===== GIVEN DATA
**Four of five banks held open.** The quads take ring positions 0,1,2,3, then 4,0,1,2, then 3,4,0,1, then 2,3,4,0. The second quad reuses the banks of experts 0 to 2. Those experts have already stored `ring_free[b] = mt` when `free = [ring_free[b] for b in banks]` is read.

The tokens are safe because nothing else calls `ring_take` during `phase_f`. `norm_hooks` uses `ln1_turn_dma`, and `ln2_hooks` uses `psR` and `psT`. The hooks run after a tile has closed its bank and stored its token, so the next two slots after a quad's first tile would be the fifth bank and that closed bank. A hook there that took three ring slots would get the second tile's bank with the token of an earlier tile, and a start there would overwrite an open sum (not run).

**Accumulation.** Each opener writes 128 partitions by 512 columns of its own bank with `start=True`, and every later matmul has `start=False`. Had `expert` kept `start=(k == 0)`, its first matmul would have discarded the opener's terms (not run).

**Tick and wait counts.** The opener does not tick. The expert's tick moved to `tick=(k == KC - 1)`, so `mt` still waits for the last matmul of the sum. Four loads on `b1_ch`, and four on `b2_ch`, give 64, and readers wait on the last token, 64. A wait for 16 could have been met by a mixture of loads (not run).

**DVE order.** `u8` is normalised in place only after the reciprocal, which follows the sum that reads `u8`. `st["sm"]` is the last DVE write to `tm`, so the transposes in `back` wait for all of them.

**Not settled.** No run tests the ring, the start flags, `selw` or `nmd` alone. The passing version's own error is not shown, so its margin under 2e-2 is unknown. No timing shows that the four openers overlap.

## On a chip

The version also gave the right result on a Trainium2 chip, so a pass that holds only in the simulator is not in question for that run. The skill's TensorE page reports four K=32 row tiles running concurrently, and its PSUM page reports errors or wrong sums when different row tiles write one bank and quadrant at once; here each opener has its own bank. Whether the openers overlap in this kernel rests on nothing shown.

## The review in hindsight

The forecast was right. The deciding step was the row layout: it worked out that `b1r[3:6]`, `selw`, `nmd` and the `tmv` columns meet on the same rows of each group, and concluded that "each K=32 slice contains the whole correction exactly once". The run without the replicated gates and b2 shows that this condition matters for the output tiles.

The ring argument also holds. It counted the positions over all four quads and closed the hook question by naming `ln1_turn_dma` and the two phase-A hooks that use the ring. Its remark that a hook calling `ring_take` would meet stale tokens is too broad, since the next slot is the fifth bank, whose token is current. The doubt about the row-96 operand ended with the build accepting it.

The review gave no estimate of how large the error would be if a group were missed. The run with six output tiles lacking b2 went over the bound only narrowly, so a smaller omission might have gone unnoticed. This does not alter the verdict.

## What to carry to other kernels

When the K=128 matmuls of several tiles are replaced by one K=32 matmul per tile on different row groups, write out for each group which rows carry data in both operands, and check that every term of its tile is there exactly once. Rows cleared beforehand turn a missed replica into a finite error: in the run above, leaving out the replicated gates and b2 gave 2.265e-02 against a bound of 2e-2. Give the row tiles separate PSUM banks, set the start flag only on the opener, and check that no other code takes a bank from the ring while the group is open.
==========
• **EXERCISE PROMPT**: From the records, work out how many lines include "chip" and respond with the number only.

• **TASK RESULT**: 2